The focus of our laboratory is to understand the molecular mechanisms governing malignant transformation in order to tailor novel therapeutic strategies. To effectively design novel biological drugs, a further understanding of the mechanism of cancer pathogenesis is required. Toward this end, we have carried out in the past 20 years studies to understand the crosstalk between those factors that contribute to cancer progression versus those that protect from it and to use them to our advantage to defeat cancer.

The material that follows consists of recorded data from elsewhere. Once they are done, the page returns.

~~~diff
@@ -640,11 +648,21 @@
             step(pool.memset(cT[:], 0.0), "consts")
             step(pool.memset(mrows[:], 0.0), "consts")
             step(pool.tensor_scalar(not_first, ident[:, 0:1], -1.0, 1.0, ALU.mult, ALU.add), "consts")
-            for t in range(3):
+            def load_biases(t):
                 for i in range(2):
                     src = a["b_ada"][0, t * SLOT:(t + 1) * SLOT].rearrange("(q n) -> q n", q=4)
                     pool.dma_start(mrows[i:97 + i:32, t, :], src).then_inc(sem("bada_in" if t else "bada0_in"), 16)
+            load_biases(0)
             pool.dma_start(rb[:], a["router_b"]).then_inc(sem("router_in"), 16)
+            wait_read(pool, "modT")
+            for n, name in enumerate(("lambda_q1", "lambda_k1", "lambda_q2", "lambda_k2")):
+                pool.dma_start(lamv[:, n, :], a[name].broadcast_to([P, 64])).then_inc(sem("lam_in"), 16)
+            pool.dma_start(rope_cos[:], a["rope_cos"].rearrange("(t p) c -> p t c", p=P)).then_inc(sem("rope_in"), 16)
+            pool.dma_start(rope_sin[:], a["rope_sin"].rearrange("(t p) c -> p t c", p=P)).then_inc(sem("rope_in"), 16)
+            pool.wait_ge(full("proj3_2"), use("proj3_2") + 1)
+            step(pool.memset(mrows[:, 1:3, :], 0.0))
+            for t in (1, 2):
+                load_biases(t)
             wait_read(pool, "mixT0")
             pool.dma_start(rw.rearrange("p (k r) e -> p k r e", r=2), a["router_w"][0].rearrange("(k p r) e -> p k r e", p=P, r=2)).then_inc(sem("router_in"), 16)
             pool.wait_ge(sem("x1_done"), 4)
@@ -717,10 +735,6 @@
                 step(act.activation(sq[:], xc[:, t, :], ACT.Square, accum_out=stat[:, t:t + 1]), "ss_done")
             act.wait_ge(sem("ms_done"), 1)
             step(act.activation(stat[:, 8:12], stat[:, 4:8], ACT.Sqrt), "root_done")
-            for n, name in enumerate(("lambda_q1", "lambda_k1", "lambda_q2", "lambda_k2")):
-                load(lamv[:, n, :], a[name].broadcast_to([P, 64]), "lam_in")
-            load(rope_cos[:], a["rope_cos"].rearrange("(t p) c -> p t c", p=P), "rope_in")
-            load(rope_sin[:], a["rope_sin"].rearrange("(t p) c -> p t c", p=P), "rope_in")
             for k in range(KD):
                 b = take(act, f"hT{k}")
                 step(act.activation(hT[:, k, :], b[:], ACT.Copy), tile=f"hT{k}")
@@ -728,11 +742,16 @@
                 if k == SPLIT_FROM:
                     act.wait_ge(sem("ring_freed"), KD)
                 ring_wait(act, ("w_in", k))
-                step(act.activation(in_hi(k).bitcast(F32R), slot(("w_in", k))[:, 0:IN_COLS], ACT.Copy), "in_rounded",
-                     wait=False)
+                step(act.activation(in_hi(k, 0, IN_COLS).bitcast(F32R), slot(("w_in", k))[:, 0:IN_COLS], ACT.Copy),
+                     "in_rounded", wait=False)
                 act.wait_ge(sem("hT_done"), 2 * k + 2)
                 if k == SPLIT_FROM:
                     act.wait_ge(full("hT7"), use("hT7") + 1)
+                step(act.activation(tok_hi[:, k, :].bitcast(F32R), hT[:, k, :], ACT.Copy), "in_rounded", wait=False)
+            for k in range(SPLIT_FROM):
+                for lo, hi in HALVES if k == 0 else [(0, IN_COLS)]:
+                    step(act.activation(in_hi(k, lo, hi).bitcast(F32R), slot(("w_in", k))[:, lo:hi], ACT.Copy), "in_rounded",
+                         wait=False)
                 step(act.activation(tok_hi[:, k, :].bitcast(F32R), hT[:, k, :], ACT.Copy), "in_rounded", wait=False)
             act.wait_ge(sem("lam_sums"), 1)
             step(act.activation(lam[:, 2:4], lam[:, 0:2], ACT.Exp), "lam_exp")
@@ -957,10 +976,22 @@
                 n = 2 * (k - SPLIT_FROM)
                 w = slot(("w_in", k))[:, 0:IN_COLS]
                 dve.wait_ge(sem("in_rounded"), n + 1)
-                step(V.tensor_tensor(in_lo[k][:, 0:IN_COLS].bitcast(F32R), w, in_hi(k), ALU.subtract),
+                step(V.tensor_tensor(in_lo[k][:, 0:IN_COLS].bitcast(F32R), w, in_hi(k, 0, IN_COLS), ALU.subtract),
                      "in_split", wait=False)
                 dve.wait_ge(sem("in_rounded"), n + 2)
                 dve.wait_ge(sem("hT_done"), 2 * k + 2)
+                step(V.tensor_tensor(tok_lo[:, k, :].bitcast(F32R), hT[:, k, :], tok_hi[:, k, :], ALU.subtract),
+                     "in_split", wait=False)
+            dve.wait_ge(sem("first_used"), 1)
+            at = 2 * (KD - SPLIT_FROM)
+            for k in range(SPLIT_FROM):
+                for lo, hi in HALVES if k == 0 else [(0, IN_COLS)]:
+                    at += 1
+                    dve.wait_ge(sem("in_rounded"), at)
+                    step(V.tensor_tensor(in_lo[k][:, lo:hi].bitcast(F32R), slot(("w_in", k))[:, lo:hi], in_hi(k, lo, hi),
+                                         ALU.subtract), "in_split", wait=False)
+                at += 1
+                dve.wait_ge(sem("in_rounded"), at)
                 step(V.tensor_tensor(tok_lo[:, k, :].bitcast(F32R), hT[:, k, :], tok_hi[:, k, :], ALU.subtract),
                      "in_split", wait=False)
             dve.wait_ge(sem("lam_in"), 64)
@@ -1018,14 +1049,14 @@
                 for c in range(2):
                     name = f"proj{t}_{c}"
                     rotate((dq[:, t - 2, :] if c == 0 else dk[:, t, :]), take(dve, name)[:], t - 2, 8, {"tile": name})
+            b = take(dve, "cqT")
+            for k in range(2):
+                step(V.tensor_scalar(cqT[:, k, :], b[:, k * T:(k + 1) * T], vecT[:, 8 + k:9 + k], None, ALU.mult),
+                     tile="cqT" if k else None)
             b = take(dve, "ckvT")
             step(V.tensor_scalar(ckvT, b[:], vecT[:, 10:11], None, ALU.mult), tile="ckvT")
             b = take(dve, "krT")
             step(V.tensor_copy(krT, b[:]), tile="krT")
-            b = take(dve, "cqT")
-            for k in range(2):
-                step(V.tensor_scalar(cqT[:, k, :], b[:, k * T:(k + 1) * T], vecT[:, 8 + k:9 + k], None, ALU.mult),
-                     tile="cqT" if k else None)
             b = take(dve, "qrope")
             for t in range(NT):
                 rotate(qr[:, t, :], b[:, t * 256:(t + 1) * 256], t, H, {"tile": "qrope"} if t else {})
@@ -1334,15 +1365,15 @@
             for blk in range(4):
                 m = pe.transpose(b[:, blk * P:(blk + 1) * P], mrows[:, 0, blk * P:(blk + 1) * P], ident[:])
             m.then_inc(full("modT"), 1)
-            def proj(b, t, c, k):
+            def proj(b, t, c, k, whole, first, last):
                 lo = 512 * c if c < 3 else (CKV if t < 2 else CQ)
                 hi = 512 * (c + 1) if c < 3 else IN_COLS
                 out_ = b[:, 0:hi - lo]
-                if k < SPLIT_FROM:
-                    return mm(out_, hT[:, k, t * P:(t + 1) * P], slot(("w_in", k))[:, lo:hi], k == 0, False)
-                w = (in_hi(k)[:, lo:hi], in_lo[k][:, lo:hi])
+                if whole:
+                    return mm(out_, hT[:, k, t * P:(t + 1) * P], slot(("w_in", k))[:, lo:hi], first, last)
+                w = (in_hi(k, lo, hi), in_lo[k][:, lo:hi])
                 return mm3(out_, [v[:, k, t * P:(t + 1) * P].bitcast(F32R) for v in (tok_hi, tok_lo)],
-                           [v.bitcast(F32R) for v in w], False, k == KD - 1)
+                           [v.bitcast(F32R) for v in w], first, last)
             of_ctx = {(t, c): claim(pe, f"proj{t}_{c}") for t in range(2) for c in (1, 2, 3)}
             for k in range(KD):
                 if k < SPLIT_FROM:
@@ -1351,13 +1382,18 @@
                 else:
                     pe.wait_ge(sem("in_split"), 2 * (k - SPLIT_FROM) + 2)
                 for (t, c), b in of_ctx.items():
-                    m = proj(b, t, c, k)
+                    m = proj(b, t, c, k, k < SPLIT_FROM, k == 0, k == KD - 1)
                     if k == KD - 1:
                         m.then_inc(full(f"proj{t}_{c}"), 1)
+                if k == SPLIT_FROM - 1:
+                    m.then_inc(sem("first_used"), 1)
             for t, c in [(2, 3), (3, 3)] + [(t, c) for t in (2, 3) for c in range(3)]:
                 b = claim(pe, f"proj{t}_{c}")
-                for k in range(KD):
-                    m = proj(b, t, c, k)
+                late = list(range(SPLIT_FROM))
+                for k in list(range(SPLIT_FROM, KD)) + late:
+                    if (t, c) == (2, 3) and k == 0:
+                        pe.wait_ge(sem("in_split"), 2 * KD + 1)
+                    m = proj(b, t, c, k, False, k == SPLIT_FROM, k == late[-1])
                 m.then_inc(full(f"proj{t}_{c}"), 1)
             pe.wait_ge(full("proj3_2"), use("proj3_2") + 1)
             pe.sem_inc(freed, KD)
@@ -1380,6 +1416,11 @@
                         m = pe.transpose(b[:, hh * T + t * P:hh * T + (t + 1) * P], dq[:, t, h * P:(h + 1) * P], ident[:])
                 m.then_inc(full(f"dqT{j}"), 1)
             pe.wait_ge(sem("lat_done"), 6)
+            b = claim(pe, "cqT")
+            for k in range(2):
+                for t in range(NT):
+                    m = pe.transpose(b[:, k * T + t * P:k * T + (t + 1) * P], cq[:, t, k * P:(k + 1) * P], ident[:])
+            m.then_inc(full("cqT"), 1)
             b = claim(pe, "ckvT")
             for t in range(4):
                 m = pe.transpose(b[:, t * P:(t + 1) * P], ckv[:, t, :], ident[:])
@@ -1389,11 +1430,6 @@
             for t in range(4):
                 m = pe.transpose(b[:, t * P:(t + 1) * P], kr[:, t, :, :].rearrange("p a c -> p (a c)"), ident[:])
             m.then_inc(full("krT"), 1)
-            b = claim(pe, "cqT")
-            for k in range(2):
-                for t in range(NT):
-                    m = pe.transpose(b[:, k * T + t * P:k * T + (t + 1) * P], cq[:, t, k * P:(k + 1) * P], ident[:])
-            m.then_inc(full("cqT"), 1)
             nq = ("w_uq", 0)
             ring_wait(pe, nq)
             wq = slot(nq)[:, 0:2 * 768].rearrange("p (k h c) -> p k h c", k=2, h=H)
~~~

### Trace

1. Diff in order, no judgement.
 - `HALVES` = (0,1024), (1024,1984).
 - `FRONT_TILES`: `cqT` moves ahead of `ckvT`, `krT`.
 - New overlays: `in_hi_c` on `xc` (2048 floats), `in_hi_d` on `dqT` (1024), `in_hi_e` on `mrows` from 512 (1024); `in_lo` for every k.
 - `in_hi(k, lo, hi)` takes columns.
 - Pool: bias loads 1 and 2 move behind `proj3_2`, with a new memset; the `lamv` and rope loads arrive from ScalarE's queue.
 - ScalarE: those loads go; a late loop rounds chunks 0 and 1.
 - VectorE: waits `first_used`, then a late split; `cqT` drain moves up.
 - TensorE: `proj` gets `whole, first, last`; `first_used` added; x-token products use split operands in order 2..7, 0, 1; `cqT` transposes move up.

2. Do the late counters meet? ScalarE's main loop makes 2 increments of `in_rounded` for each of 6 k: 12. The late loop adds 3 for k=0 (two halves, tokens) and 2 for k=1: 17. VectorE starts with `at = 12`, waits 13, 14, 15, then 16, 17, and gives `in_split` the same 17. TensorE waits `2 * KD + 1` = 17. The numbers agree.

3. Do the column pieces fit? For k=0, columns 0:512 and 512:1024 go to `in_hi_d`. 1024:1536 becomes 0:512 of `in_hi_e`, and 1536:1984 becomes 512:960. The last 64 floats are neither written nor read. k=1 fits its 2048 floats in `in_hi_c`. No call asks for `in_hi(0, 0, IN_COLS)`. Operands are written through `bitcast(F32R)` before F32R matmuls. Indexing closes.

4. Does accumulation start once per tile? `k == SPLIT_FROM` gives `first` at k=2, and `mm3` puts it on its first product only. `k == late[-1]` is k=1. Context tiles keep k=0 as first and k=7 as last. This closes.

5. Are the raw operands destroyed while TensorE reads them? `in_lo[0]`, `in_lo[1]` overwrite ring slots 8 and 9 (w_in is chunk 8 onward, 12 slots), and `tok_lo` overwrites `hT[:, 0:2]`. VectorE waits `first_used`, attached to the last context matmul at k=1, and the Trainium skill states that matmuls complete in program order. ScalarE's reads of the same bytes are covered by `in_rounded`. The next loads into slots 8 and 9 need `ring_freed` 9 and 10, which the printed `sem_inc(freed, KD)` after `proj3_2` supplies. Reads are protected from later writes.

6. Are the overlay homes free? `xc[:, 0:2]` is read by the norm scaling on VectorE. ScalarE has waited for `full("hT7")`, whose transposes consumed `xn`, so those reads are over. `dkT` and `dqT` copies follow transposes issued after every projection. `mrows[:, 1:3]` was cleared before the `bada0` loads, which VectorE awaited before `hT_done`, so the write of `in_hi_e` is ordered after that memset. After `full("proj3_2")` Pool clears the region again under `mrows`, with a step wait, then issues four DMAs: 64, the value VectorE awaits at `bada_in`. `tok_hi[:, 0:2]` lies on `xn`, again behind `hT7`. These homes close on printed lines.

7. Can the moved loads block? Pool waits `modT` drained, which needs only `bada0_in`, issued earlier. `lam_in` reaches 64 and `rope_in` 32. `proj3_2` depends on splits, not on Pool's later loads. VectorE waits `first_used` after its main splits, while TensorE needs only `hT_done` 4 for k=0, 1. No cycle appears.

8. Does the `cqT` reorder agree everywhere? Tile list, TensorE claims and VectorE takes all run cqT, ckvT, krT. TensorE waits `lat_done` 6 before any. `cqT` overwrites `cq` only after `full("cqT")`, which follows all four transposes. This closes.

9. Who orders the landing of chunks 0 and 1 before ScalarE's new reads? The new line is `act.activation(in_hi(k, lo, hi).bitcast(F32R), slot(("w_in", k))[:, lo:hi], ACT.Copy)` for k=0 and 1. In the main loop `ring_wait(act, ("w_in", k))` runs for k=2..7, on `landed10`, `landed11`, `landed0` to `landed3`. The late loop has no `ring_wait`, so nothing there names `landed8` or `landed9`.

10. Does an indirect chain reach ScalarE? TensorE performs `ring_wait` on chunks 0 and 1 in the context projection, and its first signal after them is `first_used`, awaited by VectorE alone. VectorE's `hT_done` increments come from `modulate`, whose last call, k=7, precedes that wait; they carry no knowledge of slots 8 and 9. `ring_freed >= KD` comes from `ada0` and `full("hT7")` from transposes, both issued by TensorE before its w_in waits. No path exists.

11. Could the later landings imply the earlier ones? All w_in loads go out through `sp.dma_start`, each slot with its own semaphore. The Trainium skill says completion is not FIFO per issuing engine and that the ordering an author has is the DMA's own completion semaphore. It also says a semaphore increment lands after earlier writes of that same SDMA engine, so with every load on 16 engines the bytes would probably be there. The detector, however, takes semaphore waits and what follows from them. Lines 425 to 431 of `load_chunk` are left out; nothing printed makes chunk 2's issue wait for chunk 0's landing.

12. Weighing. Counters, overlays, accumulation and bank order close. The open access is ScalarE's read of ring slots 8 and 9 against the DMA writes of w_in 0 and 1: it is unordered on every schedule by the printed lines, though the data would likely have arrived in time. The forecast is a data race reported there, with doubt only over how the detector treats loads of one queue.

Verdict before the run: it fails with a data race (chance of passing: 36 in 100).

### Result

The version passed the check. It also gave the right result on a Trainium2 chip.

Gene therapy offers great potential for combating and curing a wide range of pathologic lesions. One of the major limiting factors in gene therapy has been the development of safe and effective delivery systems.
The emphasis of our research efforts is on imaging-guided drug delivery. The recent emergence of “molecular imaging” has set the stage for an evolutionary jump in diagnostic imaging and therapy. The ability to incorporate drugs or genes into detectable site-targeted nanosystems represents a new paradigm in therapeutics that will usher in an era of image-based drug delivery.
We have developed a novel gene therapy system based on the use of commercially available ultrasound contrast agents and adenoviruses that enhance the specificity of gene transfer in vitro as well in vivo. Ultrasound-mediated microbubble destruction improves the efficacy and reduces the non-specific expression of gene therapy vectors, providing a useful tool for manipulating gene expression in the living animal. We are currently working on further developing this useful targeting gene therapy tool to help close the gap that still exist between laboratory bench and bedside application.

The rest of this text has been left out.